You WON'T get it right with a compass and a protractor. That will only get you CLOSE.

So now with the sky box monitoring the signal strength and quality, rotate the dish SLOWLY a few degrees side to side. 

No signal, increase the elevation a TINY amount and scan side to side slowly again.

Repeat until you get a signal.

It is MUCH easier and quicker if you have a decent satellite meter with you by the dish that you can see as you move it.

 
Well, fed up now.

I left this for a while to see, if it was in the right direction the Sky box would pickup a signal, and been a bit busy.

So today, I decided to try again.

So using https://www.dishpointer.com/.

I got the elevation and angle the dish should be at.

Had to twist the bracket a little to get the elevation to 23.7 deg, then set the angle to 142 degrees as per the specc on the website.

Cut 4” off the end of the cables and fitted new F type plugs, done these before without issue.

Centre core was nice and bright, outer was ok.

Still no signal on the Sky box! 😫
Another thought.  HOW are you measuring the elevation?  you should not have to twist the bracket to get the elevation needed. So I wonder if you are measuring it wrong.  There shouls be markings on the bracket at the point you adjust the elevation to give you some idea, and some makes of dish you can put the bracket together the wrong way up which makes the markings completely wrong.

The front face of the dish should be just about upright where you are, up here the front face of the dish normally points downwards a few degrees.

 
pWell going back to gun sights, an elevation of 23 degrees is the barrel pointing up from the horizontal by 23 degrees, so the arm on the dish is pointing up by 23 degrees.
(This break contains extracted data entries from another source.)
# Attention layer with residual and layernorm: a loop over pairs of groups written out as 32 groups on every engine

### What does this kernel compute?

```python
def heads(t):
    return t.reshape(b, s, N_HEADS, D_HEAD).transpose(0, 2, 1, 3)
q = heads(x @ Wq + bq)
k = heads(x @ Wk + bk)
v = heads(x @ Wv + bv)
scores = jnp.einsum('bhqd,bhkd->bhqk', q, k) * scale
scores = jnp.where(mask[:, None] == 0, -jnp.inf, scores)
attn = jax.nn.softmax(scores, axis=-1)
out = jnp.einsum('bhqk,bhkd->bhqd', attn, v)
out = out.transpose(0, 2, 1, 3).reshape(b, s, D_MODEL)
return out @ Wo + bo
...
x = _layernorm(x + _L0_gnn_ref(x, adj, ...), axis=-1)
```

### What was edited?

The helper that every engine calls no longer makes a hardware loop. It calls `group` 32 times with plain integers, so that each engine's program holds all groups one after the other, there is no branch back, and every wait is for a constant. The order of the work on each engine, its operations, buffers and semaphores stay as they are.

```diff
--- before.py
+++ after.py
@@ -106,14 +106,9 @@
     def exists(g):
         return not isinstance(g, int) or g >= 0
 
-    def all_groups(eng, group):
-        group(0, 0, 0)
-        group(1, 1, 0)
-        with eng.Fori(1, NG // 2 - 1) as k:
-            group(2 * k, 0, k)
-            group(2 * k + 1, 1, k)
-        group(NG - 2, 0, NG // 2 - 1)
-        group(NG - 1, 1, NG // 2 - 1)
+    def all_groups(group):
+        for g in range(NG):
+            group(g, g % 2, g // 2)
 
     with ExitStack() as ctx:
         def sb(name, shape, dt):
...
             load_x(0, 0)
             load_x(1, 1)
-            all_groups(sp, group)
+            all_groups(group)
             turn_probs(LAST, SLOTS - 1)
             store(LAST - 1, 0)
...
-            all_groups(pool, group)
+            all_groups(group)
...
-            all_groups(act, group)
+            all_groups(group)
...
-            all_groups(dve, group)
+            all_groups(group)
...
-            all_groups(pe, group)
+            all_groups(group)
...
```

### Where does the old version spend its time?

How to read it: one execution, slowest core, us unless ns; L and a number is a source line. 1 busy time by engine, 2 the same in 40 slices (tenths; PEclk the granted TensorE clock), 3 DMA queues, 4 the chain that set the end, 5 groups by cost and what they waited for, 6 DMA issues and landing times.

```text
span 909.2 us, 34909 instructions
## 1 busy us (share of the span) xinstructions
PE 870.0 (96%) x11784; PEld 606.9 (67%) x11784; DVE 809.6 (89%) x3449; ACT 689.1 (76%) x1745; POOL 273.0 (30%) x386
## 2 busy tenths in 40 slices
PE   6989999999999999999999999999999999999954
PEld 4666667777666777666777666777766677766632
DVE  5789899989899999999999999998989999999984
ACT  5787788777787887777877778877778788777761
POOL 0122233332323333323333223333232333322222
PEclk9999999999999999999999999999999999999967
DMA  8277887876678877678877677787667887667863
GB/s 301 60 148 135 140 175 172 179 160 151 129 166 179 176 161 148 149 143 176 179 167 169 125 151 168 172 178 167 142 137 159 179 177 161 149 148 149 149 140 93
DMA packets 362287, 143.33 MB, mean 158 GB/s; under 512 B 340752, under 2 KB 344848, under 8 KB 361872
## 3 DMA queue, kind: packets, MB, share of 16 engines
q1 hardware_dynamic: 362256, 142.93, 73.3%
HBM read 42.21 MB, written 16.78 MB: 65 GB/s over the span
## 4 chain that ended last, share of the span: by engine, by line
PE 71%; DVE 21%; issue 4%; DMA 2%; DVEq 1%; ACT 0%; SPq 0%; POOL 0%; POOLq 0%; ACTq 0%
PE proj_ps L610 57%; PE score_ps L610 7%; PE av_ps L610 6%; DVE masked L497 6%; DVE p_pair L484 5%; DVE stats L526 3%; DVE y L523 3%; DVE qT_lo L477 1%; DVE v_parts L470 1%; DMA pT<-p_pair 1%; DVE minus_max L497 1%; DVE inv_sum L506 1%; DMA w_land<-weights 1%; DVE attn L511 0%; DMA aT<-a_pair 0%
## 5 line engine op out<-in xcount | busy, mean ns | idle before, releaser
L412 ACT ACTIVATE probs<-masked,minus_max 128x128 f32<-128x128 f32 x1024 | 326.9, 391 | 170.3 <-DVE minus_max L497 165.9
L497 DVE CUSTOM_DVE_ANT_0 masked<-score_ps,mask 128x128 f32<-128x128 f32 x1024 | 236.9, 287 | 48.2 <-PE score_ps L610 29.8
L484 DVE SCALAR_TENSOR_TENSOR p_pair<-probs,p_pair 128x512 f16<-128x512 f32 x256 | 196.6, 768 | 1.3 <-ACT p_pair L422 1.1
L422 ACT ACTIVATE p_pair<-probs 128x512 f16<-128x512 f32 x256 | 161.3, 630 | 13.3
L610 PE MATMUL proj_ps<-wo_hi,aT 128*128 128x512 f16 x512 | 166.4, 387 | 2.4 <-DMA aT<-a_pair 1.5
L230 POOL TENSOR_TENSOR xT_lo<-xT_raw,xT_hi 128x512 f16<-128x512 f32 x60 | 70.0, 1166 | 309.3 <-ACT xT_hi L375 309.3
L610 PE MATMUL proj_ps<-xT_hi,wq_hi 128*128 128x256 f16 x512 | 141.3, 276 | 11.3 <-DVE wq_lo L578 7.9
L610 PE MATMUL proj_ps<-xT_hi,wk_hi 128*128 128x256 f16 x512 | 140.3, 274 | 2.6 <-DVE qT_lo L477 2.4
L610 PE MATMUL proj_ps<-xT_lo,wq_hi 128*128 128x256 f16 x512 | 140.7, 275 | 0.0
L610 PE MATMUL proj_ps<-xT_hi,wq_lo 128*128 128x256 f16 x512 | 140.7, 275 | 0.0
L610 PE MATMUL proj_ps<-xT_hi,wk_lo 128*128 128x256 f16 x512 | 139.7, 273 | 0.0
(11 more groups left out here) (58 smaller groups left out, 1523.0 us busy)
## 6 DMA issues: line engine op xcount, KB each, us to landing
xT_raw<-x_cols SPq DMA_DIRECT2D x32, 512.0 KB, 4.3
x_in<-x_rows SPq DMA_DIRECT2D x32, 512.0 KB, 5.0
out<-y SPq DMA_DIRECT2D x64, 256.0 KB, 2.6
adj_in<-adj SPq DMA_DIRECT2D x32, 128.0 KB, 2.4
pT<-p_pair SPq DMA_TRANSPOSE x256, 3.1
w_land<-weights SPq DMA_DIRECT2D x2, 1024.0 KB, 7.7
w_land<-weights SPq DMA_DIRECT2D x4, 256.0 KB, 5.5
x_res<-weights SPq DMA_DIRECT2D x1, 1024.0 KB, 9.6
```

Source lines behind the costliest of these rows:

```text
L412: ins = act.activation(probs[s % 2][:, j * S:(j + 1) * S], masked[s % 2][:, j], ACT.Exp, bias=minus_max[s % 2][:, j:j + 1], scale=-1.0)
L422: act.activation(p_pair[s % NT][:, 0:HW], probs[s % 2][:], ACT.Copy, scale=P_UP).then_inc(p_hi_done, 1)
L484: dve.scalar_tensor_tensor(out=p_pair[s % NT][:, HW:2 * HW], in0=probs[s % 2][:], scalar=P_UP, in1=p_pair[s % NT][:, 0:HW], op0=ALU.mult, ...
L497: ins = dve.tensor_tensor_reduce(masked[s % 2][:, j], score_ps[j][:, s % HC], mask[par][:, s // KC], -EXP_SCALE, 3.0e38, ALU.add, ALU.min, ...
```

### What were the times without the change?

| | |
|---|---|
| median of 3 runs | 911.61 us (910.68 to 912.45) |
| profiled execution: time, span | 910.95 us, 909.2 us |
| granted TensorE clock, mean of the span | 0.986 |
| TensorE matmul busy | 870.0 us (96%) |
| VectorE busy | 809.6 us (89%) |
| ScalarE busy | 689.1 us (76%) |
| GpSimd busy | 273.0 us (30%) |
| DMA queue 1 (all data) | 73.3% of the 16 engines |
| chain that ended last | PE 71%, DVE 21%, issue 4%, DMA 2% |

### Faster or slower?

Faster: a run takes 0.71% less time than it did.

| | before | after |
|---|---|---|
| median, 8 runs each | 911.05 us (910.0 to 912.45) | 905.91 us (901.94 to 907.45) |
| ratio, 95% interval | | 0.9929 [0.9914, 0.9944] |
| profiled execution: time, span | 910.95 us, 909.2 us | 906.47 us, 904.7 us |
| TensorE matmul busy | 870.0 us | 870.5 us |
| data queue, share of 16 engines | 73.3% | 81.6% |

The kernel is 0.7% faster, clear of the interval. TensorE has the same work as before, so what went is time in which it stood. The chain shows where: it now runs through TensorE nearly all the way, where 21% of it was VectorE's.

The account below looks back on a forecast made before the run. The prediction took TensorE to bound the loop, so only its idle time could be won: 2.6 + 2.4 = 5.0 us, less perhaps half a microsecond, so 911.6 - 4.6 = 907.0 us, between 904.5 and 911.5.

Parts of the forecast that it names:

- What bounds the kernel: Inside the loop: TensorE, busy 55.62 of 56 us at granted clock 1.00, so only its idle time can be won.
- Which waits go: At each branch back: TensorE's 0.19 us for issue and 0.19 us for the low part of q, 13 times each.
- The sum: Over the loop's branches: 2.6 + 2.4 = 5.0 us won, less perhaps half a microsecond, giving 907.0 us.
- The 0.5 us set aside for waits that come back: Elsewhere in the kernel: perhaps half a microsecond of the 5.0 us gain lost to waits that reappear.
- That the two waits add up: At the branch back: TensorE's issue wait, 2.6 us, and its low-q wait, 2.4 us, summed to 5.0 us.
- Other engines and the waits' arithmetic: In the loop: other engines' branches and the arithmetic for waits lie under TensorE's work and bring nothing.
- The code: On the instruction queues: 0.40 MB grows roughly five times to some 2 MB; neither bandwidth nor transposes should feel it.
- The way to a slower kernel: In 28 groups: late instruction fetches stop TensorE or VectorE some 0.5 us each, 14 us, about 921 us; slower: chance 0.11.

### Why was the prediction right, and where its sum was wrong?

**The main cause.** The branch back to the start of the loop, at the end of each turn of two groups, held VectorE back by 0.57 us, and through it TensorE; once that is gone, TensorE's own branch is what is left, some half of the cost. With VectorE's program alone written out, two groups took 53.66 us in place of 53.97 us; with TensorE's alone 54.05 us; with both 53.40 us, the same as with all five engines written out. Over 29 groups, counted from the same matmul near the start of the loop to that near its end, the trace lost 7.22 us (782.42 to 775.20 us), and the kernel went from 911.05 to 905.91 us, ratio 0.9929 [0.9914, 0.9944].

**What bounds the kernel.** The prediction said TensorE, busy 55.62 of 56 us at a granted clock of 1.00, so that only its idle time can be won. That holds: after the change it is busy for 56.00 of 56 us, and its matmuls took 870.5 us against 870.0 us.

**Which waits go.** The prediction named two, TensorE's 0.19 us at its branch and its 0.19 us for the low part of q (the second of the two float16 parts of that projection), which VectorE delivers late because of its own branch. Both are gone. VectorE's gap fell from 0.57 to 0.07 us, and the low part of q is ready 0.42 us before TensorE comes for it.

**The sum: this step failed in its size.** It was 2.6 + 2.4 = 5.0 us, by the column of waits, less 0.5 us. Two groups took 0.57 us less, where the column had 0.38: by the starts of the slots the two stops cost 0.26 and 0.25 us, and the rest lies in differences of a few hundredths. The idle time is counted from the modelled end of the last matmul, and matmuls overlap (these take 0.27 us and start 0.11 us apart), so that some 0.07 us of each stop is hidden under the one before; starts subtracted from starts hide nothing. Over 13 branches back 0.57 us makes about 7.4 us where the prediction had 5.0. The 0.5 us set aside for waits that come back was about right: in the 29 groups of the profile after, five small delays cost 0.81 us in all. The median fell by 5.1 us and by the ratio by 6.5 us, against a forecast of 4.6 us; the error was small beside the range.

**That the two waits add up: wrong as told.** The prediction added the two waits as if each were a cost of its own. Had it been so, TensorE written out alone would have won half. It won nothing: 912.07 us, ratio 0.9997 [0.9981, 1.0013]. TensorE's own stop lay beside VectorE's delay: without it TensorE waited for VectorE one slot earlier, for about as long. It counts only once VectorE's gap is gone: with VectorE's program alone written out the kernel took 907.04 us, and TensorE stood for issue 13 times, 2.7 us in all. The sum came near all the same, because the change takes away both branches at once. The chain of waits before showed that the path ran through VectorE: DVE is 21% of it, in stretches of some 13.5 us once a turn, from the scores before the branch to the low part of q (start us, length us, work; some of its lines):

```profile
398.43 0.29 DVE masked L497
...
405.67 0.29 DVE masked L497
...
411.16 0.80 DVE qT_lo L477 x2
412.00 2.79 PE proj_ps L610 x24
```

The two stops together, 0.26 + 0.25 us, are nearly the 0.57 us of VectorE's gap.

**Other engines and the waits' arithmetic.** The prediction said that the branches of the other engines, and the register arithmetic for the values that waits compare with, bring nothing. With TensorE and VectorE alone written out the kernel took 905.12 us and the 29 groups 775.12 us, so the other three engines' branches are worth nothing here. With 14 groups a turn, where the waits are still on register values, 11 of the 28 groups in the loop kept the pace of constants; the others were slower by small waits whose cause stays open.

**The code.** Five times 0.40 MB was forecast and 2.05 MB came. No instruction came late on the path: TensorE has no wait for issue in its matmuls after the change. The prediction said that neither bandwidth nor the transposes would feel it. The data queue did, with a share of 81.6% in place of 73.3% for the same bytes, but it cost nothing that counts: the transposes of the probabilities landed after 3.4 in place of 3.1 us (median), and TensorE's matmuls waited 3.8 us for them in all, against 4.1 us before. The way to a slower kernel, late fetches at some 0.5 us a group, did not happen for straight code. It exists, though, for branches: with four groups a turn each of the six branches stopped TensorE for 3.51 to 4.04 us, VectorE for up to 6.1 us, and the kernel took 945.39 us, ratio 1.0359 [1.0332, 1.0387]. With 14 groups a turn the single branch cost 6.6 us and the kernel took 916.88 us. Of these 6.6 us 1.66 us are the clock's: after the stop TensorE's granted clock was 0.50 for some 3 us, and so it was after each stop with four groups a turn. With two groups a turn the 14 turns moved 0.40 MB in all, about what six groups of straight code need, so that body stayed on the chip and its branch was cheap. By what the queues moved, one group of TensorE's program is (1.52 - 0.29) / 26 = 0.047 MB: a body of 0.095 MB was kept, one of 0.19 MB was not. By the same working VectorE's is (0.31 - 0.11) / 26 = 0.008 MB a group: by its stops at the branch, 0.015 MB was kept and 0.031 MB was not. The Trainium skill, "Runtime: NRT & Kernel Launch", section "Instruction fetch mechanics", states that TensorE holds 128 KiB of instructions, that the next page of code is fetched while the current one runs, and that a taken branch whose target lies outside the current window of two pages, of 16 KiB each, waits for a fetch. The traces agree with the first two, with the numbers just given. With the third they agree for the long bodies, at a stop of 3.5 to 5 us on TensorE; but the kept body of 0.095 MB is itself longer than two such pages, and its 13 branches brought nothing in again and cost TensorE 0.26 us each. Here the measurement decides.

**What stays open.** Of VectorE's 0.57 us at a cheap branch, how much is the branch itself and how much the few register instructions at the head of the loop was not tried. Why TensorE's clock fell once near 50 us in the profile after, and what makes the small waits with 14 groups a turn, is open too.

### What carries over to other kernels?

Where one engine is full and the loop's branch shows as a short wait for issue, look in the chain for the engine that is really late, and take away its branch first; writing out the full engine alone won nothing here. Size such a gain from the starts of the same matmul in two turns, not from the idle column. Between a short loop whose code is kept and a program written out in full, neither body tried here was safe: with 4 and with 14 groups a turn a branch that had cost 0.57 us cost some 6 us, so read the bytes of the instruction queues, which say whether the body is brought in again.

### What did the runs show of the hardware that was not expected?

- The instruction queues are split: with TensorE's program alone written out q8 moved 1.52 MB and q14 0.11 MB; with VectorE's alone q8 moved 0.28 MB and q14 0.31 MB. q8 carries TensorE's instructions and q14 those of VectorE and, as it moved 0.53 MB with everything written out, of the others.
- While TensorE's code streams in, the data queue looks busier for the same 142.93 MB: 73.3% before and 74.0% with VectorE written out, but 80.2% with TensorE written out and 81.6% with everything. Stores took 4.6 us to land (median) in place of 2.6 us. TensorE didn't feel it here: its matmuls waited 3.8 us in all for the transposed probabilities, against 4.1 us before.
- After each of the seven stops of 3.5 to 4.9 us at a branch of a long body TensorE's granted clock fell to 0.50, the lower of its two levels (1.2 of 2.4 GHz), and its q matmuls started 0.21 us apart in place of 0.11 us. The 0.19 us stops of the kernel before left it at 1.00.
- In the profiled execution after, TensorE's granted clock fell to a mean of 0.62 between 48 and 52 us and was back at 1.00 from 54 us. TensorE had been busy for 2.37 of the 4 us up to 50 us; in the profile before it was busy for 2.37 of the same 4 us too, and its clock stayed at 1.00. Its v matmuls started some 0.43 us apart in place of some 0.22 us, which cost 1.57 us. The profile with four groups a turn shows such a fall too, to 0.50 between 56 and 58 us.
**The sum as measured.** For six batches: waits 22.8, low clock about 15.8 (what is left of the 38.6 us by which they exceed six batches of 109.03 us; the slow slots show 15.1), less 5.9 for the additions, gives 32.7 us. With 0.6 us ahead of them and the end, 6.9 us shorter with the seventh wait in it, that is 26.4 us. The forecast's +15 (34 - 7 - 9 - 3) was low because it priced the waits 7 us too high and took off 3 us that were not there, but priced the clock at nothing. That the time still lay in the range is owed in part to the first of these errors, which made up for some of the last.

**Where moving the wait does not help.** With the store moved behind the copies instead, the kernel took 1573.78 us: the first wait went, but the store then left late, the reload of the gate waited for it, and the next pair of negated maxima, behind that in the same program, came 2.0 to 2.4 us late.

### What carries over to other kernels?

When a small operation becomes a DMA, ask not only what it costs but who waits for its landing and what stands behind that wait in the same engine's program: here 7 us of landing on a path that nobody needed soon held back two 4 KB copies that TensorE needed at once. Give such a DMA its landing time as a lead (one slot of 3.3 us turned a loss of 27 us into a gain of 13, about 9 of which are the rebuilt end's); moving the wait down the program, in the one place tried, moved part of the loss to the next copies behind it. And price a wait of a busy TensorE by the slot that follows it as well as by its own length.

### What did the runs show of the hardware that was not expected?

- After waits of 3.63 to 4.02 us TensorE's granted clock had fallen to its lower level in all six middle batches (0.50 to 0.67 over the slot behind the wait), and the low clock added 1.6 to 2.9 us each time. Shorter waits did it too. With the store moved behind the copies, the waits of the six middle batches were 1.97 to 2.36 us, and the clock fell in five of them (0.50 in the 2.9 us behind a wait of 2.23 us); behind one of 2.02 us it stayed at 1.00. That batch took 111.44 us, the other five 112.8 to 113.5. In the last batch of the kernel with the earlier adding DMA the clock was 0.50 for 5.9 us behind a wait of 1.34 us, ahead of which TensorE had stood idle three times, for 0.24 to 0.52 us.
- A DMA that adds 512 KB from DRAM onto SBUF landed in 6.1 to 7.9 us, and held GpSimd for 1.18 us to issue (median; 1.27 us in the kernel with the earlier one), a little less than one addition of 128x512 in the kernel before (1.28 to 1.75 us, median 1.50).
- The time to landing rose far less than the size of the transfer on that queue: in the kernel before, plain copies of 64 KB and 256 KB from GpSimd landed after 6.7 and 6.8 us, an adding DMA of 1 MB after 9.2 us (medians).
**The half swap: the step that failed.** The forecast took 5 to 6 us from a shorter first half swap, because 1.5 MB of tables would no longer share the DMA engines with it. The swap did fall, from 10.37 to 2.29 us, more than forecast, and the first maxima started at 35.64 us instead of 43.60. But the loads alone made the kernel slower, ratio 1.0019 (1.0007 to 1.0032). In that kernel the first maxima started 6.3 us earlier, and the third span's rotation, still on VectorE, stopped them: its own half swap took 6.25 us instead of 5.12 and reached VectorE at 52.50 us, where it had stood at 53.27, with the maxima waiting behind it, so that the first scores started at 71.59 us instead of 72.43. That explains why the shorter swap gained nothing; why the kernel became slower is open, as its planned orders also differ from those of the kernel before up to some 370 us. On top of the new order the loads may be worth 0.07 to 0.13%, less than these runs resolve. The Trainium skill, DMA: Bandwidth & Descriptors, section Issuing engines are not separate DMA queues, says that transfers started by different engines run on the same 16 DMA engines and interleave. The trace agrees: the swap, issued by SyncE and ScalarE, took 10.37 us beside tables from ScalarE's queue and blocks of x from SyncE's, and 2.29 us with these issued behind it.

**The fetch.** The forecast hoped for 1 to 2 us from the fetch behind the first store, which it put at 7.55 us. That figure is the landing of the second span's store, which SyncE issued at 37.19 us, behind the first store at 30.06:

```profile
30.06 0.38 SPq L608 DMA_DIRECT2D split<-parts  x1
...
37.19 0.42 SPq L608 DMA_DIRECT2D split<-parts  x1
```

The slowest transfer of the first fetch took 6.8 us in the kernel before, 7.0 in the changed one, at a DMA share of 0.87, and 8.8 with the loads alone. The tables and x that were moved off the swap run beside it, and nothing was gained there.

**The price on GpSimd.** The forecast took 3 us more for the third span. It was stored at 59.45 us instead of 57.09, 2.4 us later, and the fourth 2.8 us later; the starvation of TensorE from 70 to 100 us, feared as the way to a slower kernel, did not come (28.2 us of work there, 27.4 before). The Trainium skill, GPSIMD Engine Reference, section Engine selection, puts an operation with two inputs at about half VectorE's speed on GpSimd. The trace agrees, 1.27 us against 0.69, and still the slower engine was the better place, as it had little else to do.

This is the only definition of elevation that I know in this respect.

 
pWell going back to gun sights, an elevation of 23 degrees is the barrel pointing up from the horizontal by 23 degrees, so the arm on the dish is pointing up by 23 degrees.

This is the only definition of elevation that I know in this respect.
These are offset dishes. That means the LNB is offset from the prime focus position.  So with the face of the dish upright, the elevation will be nearly right. but you will have to try up or down a few degrees.